New Cas9 Sequencing Kit provides reagents for one-stop targeted sequencing, enabling scientists to cost-effectively sequence previously inaccessible target regions.
Cas9 targeted sequencing with nanopore enables fast, simple, flexible target enrichment of long regions of interest – read lengths of over 100 kb have been observed to date. The approach is amplification-free, opening up regions of the genome previously only accessible with long-read whole-genome sequencing, significantly reducing the cost, data output and turnaround time.
The method enables the enrichment and characterisation of structural variants (SVs), repeat expansions, and SNVs. By avoiding PCR, the approach preserves methylation in the native DNA, which can be detected without any additional library preparation steps.
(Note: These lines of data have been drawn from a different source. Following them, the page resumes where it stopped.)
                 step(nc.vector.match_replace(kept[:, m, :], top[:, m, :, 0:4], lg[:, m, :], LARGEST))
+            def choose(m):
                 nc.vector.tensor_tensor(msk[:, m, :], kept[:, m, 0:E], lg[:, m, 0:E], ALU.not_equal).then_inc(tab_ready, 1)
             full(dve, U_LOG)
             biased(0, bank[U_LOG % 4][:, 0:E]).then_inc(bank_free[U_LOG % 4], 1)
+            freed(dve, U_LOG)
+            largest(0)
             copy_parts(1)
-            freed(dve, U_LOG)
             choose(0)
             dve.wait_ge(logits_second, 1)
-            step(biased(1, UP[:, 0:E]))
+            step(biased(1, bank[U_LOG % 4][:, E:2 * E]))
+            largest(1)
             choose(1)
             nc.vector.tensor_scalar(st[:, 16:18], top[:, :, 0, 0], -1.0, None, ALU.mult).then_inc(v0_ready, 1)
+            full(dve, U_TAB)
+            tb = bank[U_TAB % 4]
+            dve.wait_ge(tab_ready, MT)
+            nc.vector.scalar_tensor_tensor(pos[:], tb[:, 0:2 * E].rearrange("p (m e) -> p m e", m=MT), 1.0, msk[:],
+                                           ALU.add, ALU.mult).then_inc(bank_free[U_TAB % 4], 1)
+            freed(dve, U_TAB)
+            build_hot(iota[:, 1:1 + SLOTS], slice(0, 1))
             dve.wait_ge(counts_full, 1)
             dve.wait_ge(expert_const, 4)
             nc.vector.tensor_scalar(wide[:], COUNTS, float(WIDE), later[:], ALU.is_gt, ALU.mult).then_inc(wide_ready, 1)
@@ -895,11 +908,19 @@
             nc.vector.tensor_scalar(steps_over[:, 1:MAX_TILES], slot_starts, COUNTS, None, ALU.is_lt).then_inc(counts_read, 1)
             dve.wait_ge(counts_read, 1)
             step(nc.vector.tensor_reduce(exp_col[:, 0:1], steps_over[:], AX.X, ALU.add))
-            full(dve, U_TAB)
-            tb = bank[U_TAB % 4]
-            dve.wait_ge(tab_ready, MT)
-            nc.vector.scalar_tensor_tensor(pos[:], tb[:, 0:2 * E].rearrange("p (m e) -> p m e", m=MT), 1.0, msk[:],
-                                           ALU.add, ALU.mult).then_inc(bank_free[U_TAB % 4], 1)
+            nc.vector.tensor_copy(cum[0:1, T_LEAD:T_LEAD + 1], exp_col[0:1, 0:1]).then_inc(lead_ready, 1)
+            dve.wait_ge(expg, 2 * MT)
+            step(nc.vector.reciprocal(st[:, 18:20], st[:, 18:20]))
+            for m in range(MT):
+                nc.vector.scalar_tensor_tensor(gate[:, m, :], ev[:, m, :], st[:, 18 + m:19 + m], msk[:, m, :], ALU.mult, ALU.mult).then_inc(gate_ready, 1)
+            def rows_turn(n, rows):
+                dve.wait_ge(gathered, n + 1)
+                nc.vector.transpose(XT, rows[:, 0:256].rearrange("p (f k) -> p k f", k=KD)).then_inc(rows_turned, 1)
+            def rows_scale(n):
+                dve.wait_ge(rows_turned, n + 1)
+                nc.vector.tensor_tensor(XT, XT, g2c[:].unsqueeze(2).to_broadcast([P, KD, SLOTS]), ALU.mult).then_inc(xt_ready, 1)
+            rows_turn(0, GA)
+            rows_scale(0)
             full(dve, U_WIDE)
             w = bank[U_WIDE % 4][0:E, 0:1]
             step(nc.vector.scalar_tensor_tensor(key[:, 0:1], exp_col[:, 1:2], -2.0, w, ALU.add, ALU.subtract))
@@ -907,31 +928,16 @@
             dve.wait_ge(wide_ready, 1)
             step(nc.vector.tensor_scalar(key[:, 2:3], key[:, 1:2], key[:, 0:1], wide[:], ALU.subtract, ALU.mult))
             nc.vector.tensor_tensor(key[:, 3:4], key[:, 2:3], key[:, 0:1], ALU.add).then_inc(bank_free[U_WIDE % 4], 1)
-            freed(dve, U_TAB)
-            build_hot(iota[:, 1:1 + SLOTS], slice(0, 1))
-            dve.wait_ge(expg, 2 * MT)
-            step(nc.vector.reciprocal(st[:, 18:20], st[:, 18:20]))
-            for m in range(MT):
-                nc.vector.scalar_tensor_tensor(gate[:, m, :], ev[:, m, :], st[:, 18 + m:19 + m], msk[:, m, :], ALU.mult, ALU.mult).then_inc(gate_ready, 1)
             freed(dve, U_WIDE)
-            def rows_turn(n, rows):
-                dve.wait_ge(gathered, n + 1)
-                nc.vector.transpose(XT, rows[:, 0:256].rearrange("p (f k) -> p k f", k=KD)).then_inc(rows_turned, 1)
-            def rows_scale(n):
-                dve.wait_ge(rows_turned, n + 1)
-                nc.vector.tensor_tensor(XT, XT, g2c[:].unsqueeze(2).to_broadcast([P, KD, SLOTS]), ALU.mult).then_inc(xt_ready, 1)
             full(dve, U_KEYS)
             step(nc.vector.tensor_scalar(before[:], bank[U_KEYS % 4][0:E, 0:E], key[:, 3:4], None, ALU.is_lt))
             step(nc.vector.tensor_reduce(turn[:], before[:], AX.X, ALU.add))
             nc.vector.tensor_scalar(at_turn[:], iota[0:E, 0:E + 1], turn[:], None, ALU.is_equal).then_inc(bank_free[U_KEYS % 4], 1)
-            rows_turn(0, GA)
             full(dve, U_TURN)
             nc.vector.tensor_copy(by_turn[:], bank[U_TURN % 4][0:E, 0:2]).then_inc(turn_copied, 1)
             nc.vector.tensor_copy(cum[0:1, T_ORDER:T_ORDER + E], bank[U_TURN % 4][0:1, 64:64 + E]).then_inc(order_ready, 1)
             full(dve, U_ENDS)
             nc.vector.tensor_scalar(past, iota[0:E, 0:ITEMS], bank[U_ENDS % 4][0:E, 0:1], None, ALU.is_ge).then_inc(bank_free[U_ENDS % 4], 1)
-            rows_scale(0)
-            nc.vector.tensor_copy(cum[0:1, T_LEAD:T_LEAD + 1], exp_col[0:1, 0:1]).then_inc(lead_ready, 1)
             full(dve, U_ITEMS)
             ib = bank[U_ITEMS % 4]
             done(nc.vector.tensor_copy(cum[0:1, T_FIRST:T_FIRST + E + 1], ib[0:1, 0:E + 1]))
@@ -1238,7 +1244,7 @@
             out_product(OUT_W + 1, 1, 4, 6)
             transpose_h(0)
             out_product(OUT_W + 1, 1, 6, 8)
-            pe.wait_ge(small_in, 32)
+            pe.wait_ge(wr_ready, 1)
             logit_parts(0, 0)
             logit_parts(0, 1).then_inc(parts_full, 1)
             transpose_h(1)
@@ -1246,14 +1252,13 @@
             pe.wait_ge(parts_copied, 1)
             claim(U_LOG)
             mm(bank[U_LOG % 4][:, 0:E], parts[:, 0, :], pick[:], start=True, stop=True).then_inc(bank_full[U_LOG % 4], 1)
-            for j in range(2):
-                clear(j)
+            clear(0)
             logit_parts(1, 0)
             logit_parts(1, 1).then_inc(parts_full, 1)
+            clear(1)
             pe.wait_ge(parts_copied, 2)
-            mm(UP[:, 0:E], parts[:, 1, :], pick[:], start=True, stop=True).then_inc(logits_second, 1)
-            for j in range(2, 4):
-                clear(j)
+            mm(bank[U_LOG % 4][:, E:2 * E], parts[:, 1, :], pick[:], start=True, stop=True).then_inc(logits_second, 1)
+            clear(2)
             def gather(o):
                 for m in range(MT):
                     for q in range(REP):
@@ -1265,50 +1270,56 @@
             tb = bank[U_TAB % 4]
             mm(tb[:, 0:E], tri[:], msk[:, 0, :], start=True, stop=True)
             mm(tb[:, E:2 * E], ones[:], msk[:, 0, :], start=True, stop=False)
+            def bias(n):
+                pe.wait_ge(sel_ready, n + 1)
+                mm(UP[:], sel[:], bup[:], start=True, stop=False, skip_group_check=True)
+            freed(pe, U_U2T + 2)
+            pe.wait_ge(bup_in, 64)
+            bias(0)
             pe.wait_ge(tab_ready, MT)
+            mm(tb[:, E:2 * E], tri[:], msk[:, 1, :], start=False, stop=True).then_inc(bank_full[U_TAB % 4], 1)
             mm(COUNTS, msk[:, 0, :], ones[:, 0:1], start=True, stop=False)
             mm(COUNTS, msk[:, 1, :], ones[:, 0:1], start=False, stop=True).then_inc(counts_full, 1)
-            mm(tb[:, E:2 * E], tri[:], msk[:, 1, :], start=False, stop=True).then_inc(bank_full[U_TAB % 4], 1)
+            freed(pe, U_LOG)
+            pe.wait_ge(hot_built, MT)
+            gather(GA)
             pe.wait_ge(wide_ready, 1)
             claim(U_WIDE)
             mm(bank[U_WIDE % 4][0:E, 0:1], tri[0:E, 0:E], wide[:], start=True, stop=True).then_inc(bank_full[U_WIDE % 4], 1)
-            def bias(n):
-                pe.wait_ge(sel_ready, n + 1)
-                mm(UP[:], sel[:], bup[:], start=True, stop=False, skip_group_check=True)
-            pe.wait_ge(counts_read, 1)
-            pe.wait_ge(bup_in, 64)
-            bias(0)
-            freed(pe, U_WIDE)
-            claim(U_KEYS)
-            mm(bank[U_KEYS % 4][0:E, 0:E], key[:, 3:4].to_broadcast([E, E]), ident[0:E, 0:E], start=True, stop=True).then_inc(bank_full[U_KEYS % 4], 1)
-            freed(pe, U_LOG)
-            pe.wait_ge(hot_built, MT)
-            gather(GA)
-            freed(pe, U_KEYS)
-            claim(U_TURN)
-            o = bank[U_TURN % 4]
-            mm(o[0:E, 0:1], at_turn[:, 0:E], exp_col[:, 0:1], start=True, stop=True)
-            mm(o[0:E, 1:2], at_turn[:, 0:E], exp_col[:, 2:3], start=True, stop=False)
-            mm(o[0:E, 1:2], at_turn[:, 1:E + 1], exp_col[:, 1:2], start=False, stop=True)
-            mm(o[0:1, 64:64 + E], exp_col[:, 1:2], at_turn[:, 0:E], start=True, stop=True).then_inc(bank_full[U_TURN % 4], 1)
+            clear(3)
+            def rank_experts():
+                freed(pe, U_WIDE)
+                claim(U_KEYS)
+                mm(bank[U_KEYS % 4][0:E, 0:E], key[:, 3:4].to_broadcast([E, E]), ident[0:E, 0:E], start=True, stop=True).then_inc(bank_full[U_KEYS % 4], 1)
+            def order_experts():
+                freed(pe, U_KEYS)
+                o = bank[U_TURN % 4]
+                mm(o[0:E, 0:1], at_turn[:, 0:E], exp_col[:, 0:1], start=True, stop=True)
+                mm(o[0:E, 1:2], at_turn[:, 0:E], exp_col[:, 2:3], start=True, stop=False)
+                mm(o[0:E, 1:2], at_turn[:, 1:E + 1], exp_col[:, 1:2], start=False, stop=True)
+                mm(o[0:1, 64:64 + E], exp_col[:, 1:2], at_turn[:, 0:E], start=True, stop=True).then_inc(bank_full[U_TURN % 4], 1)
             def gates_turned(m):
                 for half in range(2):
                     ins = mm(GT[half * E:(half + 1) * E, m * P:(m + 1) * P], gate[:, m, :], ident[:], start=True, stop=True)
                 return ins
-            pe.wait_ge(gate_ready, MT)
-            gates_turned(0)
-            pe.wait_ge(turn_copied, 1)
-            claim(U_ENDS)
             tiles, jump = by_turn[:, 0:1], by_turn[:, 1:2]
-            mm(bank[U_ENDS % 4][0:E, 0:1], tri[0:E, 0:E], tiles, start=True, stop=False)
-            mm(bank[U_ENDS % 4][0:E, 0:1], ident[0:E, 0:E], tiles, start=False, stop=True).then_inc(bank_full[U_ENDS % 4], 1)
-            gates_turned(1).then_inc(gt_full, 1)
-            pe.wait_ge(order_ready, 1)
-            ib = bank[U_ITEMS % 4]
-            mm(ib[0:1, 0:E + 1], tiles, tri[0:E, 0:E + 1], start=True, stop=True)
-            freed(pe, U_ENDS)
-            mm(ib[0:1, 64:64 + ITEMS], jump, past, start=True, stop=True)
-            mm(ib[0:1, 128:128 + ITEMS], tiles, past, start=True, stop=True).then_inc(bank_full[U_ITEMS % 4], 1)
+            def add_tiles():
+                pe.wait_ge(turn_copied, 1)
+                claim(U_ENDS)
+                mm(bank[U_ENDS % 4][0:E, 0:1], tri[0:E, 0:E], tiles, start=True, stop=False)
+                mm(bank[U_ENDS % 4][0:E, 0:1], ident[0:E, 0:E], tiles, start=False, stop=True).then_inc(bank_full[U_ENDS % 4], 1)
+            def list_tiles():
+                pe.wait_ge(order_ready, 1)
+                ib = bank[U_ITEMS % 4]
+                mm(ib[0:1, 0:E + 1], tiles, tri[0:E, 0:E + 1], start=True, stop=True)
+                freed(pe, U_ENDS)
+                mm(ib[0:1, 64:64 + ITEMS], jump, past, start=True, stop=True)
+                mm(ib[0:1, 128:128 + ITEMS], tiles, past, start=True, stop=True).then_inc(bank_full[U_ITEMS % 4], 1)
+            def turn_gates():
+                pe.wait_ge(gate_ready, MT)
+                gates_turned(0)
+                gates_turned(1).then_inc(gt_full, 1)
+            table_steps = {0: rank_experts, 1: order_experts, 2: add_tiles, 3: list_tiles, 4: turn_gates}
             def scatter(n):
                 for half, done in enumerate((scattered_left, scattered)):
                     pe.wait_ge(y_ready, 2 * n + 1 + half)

It can also be used to sequence many targets simultaneously, allowing users to build their own panels or look across larger regions.
Many teams have already been successful using Cas9 targeted sequencing to date and we’re now delighted to offer a kit providing all the reagents required for this approach in one place, alongside a protocol and bioinformatics tutorial.
Rapid characterisation of challenging regions
Cas9 enrichment with Oxford Nanopore sequencing enables scientists to cost-effectively sequence targeted regions that were previously not accessible, including low-complexity or GC-rich regions and large structural variants. The potential impact of this is substantial, particularly across clinical research and in validating genome edits.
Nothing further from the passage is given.